Scientific misconduct comes in many forms. Fabrication lies at one extreme, but plagiarism and 'citation amnesia' are more common. Some have come to question the peer review system, especially following the spectacular cases of Hendrik Schön and Scott Reubens. Schön was a Bell Labs researcher whose organic field-effect transistors exhibited the fractional quantum Hall effect, superconductivity, lasing, you name it. That he didn't keep a lab book or any raw data during his PhD would already constitute bad practice, but then he went on to actually fabricate data. In 2002, a committee found him guilty of scientific misconduct on 16 out of 24 allegations, and at least 21 of his published papers have since been retracted (a new book chronicling Schön's rise and fall is reviewed on p451 of this issue). Reuben's case came to light in March 2009, when 21 of his papers containing faked data were retracted from anaesthesiology journals. Millions of patients have been treated according to his studies of combinations of drugs for pain relief. In many cases, the patients in his clinical trials were made up.

Following each occurrence, the scientific community has been left wondering how this scale of fraudulent research has escaped detection for so long. In his 1974 Commencement speech at Caltech, Richard Feynman said, “we've learned from experience that the truth will out. Other experimenters will repeat your experiment and find out whether you were wrong or right. Nature's phenomena will agree or they'll disagree with your theory. And although you may gain some temporary fame and excitement, you will not gain a good reputation as a scientist if you haven't tried to be very careful in this kind of work. And it's this type of integrity, this kind of care not to fool yourself, that is missing to a large extent in much of the research in Cargo Cult Science” [his term for bad science or pseudoscience]. His point was that we must be 100% honest in science, even to publish all the shortcomings as well as successes of a particular study. Thirty-five years later, scientific integrity is still not taught explicitly, but is something that it is hoped students will absorb along the way.
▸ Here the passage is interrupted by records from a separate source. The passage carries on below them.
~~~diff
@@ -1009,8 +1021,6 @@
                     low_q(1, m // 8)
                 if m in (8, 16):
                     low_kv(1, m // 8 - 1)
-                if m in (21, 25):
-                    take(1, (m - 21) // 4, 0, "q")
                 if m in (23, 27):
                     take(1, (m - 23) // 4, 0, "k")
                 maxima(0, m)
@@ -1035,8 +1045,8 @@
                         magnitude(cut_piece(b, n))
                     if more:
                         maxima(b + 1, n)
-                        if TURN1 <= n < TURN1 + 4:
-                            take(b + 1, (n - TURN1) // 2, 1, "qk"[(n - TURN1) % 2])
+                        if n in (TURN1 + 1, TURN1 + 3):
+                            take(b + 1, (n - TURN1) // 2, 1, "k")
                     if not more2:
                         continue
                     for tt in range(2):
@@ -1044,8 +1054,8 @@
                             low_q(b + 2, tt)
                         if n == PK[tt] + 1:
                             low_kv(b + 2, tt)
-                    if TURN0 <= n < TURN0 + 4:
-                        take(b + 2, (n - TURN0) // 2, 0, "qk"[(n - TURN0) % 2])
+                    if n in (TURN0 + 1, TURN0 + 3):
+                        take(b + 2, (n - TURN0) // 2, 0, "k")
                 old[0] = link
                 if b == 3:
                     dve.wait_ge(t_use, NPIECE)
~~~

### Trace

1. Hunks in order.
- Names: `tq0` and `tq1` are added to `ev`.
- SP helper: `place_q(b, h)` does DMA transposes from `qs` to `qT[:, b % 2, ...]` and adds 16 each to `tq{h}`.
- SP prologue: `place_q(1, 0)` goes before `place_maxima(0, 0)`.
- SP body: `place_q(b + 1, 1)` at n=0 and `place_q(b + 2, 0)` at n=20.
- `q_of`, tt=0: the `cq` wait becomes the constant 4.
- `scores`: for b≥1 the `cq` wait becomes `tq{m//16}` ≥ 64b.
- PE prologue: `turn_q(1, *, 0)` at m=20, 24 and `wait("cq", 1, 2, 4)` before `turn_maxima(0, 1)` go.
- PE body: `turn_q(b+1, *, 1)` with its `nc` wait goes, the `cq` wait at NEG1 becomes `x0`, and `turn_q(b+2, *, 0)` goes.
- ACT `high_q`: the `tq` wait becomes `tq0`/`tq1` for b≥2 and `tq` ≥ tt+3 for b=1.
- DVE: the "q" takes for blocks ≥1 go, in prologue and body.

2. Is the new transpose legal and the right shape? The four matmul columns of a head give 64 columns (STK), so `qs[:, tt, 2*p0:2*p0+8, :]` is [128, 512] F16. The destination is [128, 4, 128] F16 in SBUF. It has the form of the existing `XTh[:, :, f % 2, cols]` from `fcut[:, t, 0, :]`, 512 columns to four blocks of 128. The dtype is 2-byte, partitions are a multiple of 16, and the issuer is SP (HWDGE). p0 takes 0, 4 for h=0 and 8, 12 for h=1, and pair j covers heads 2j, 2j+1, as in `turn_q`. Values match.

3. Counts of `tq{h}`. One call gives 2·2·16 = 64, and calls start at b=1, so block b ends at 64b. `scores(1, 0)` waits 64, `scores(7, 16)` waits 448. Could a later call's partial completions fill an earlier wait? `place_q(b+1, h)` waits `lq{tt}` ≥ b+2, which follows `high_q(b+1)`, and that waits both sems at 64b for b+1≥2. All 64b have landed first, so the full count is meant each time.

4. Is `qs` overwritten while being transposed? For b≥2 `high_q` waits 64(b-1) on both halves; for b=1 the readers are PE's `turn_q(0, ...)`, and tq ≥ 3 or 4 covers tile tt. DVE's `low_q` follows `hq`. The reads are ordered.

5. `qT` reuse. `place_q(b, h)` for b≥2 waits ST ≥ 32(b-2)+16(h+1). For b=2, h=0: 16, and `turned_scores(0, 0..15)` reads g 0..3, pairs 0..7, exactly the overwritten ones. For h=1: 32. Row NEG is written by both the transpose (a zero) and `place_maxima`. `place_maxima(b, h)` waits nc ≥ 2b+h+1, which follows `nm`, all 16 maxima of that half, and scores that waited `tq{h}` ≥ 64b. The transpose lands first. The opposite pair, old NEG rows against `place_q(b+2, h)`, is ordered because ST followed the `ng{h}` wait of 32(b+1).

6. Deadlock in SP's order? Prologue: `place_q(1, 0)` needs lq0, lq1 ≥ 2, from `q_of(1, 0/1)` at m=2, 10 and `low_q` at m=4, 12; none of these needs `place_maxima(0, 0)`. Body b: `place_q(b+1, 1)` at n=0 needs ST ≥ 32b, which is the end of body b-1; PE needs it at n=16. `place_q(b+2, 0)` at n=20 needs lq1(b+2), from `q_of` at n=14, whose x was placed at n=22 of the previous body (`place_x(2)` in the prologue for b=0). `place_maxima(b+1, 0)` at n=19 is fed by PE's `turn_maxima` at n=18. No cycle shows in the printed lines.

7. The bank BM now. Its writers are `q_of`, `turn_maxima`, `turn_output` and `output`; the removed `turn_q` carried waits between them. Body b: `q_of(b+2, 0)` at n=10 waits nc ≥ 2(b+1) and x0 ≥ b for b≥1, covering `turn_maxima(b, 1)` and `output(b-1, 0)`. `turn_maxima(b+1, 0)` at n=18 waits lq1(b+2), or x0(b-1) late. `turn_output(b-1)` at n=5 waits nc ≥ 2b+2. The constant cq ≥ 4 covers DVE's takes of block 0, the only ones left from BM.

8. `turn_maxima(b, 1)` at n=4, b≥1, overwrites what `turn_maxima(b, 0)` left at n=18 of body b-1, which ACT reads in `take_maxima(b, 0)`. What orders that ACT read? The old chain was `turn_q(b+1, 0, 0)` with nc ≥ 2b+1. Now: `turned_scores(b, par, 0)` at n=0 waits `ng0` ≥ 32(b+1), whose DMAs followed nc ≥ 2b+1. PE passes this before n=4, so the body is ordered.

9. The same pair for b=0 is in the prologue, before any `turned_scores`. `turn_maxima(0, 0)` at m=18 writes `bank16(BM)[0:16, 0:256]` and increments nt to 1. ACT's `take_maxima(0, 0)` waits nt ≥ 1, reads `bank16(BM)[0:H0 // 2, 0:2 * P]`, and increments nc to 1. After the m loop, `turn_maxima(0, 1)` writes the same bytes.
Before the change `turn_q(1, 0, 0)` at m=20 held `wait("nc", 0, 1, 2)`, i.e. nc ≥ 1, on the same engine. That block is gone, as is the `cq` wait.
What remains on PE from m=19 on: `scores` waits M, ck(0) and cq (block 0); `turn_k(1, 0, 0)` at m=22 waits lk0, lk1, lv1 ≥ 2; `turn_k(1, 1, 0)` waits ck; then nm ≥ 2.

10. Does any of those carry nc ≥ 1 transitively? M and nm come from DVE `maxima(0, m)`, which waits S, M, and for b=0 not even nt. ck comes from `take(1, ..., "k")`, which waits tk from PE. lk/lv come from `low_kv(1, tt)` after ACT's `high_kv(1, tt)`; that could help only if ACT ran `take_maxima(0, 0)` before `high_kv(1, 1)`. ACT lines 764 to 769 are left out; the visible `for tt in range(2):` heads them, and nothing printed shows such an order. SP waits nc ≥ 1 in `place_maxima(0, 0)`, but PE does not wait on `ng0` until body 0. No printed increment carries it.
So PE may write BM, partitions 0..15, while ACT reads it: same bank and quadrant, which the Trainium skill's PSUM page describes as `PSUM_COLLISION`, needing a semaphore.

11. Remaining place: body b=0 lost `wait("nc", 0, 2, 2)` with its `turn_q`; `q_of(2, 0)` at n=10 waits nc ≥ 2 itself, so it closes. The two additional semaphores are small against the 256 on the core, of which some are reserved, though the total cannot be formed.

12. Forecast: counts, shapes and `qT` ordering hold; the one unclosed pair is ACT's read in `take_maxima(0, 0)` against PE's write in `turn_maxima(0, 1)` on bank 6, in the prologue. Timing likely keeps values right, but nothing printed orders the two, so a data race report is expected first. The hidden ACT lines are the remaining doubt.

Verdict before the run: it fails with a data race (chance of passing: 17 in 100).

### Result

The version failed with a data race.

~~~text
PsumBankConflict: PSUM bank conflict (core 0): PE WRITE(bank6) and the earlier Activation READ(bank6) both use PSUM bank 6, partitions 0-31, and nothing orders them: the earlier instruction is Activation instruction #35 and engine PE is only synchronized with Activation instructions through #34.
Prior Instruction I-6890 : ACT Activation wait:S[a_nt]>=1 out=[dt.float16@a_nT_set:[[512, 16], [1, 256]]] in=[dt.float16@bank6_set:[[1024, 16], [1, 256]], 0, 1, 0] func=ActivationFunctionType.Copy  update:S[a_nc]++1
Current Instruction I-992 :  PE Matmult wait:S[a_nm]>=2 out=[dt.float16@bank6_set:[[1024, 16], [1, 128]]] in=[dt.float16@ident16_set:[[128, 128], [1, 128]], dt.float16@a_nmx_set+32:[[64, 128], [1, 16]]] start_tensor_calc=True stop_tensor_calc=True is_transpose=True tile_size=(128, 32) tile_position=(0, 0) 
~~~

Mostly, scientists can be counted on to be honest. Peer review would not work otherwise, and it does work. That is why scientific fraud can escape detection for a short time, because the system is built on trust. When Schön's work couldn't be reproduced by other groups, researchers thought they were not good enough or were missing a key ingredient. Non-believers were written off as jealous. In the end, it took a whistleblower to start a chain reaction leading to the retractions.

Even when confronted with suspicious results, scientists tend not to want to be whistleblowers. In many cases, the allegations do not lead to a formal enquiry, the accused goes free and the whistleblower is censured. In any case, scientific fraud involving fabricated data is rare and will always be difficult to catch. A lot more prevalent, however, is 'cut and paste' science.

This is where Déjà vu comes in (http://spore.swmed.edu/dejavu/). Déjà vu is based on the text-similarity software eTBLAST. When used on the Medline database, eTBLAST flagged up 74,790 pairs of papers similar in content or language. Following manual inspection, 2,125 have been labelled as duplicates, 1,697 as sanctioned, 1,498 as distinct, but the majority remain unverified. For two papers to be considered duplicates, they must share 85% of their text. Given the number of review articles and conference proceedings, the number of duplicates is not surprising — although it is surprising that most of the duplications by the same authors are usually published within five months of each other, which means that they were probably submitted to different journals at the roughly the same time — but 228 of the duplicates are from different authors, which suggests plagiarism. These cases are reported to the authors and journal editors.

Software has its limitations, so the Déjà vu team encourages authors to get in touch. It's also possible to report a duplicate citation to be added to the website. For publishers, CrossCheck (http://www.crossref.org/crosscheck.html) is available for checking submissions against 20 million publications, and is used by the Nature Publishing Group. Hopefully, this kind of publication policing will feed into improved scientific practice — because it is only a matter of time before fraudsters are caught.